__WHAT YOU NEED TO DO__
Produce as output only the lines below starting at the line with "- 16 to 19: skip(1,0..3)" and continuing through the line with "- m = 0, turn", each one exactly as written.

[[ INFORMATION PROVIDED, beginning ]]

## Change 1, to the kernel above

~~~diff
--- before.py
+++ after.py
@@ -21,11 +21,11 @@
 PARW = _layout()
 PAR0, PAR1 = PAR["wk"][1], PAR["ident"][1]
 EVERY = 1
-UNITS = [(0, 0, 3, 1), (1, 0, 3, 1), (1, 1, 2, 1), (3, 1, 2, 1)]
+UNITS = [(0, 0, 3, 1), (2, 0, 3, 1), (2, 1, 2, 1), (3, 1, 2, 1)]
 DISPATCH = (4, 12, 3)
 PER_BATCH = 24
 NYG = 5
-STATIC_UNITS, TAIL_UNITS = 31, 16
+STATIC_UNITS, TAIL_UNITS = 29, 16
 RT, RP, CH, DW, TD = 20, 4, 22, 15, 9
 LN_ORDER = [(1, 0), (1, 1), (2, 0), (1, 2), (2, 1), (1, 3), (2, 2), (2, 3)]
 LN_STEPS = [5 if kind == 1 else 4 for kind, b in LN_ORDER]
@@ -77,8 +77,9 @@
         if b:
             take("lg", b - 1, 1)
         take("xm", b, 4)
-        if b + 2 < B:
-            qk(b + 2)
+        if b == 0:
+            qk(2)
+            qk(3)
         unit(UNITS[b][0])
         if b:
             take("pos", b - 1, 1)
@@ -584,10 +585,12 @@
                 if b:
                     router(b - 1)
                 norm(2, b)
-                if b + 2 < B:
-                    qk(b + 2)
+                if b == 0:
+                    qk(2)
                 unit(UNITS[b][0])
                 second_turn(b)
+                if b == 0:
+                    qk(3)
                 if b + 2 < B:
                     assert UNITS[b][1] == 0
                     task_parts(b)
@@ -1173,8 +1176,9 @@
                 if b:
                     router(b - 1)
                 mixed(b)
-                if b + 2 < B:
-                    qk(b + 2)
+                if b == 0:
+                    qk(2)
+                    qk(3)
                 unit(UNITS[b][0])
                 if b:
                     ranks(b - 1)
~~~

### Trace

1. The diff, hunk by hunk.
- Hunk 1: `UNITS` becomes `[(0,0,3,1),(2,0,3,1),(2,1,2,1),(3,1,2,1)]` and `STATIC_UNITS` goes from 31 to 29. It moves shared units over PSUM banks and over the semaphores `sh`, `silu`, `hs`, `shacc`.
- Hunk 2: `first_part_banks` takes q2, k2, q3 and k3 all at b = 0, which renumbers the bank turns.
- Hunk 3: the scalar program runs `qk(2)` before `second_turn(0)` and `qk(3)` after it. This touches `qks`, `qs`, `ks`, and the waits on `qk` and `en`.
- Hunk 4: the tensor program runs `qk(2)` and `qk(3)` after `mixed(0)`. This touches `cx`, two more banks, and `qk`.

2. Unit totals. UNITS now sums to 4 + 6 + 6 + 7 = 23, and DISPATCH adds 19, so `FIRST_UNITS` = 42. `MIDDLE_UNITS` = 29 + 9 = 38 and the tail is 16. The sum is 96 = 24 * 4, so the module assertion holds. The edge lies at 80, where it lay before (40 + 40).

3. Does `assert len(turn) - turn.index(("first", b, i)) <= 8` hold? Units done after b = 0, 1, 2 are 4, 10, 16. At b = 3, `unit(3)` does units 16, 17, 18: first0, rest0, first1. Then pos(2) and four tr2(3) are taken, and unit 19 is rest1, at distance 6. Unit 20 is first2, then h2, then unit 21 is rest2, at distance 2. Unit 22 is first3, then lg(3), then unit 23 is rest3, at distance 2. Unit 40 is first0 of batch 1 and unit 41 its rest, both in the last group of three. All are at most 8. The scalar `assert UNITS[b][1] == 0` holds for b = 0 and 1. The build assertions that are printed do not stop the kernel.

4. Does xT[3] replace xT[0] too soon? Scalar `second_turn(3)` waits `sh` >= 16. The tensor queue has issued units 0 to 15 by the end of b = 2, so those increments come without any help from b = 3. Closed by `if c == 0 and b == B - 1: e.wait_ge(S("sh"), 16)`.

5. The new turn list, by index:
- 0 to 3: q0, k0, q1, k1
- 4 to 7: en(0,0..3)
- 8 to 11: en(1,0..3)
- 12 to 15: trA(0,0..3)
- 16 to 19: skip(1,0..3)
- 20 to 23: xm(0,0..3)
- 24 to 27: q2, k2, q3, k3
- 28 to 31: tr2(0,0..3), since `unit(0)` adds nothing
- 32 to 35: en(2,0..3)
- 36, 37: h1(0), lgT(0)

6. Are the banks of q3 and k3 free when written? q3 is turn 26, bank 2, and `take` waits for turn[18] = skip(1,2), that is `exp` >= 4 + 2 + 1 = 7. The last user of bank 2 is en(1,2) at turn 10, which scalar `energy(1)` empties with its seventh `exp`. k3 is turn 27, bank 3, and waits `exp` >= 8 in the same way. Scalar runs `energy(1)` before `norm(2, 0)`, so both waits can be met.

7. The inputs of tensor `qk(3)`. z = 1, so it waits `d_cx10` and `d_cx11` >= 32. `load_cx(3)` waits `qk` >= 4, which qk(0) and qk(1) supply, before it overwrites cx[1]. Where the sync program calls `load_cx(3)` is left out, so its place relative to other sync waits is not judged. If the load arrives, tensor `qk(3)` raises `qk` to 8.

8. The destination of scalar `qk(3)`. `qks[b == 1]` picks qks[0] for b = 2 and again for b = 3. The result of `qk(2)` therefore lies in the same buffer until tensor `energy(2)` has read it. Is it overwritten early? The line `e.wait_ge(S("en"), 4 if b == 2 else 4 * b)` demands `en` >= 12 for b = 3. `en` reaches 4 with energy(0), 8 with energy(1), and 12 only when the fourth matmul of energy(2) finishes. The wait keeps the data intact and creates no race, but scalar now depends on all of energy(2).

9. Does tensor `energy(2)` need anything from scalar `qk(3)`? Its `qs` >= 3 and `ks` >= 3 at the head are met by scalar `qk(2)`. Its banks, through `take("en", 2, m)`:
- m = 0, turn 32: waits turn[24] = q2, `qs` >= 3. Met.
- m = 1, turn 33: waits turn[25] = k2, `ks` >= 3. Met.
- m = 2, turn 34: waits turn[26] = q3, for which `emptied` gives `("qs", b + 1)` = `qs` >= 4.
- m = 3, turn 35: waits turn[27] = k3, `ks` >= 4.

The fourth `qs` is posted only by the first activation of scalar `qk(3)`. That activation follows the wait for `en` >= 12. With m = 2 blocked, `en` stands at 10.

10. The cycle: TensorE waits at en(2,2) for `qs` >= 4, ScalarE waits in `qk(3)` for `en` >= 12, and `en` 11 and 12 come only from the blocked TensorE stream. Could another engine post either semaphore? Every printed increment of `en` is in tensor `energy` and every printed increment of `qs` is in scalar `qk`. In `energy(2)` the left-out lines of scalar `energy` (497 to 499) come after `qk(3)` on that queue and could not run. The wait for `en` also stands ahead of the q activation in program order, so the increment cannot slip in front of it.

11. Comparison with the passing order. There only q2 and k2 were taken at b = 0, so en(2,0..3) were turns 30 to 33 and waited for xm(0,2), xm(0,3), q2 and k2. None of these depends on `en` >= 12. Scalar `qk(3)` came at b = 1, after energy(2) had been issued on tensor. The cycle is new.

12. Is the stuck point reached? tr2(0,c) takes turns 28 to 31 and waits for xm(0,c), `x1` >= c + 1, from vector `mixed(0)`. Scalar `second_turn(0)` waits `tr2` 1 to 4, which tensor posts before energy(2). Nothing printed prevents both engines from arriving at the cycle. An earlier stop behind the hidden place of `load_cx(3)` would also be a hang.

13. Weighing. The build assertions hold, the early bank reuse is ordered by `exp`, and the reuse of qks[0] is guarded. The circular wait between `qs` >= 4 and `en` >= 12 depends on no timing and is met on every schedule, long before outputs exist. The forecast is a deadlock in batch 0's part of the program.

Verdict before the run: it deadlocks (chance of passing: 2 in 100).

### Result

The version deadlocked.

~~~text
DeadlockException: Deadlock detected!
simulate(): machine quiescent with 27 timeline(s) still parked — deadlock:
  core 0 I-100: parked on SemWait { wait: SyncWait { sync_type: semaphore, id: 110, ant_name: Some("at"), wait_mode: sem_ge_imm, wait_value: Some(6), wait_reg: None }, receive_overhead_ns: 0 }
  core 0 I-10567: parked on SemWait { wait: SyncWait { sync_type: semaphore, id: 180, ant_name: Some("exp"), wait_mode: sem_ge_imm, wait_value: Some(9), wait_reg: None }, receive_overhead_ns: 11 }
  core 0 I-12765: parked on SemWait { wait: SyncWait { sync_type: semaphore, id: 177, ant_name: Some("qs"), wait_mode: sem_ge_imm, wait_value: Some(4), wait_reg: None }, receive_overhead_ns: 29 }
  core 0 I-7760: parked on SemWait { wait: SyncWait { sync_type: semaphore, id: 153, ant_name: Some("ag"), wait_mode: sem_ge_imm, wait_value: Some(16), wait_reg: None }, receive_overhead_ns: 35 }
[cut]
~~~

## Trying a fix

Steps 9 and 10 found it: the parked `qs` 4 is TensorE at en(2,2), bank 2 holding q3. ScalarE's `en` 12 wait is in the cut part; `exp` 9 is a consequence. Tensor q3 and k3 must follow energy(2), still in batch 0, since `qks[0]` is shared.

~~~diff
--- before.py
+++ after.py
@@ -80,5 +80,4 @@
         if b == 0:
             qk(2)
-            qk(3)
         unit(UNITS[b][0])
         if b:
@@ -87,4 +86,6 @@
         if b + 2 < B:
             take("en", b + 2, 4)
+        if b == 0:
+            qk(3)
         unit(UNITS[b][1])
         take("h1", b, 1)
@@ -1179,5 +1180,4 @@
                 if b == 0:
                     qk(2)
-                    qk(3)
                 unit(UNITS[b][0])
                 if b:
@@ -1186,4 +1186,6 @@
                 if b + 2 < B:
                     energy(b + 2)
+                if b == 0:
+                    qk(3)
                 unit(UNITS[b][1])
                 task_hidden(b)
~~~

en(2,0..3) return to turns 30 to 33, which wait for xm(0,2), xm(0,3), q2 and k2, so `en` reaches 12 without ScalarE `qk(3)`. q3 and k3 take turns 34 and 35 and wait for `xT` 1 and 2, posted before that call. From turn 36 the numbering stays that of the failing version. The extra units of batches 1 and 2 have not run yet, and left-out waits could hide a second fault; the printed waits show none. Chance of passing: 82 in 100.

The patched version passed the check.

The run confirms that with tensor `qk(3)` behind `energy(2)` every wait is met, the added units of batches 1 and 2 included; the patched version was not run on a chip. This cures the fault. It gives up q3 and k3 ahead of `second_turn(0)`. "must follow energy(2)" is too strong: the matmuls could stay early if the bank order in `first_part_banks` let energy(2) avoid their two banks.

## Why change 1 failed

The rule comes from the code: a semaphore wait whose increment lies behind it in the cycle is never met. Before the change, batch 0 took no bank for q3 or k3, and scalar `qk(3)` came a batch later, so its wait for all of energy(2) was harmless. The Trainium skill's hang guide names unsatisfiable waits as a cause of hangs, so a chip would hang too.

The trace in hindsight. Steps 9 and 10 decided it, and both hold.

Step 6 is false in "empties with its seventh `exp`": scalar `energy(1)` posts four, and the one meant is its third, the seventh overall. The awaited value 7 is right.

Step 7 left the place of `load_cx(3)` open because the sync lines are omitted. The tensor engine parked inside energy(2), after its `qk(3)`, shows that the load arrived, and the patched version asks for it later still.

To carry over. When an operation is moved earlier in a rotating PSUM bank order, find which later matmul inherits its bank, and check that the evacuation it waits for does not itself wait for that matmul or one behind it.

[[ INFORMATION PROVIDED, end ]]

__WRITTEN REPLY__
- 16 to 19: skip(1,0..3)
- 20 to 23: xm(0,0..3)
- 24 to 27: q2, k2, q3, k3
- 28 to 31: tr2(0,0..3), since `unit(0)` adds nothing
- 32 to 35: en(2,0..3)
- 36, 37: h1(0), lgT(0)

6. Are the banks of q3 and k3 free when written? q3 is turn 26, bank 2, and `take` waits for turn[18] = skip(1,2), that is `exp` >= 4 + 2 + 1 = 7. The last user of bank 2 is en(1,2) at turn 10, which scalar `energy(1)` empties with its seventh `exp`. k3 is turn 27, bank 3, and waits `exp` >= 8 in the same way. Scalar runs `energy(1)` before `norm(2, 0)`, so both waits can be met.

7. The inputs of tensor `qk(3)`. z = 1, so it waits `d_cx10` and `d_cx11` >= 32. `load_cx(3)` waits `qk` >= 4, which qk(0) and qk(1) supply, before it overwrites cx[1]. Where the sync program calls `load_cx(3)` is left out, so its place relative to other sync waits is not judged. If the load arrives, tensor `qk(3)` raises `qk` to 8.

8. The destination of scalar `qk(3)`. `qks[b == 1]` picks qks[0] for b = 2 and again for b = 3. The result of `qk(2)` therefore lies in the same buffer until tensor `energy(2)` has read it. Is it overwritten early? The line `e.wait_ge(S("en"), 4 if b == 2 else 4 * b)` demands `en` >= 12 for b = 3. `en` reaches 4 with energy(0), 8 with energy(1), and 12 only when the fourth matmul of energy(2) finishes. The wait keeps the data intact and creates no race, but scalar now depends on all of energy(2).

9. Does tensor `energy(2)` need anything from scalar `qk(3)`? Its `qs` >= 3 and `ks` >= 3 at the head are met by scalar `qk(2)`. Its banks, through `take("en", 2, m)`:
- m = 0, turn 32: waits turn[24] = q2, `qs` >= 3. Met.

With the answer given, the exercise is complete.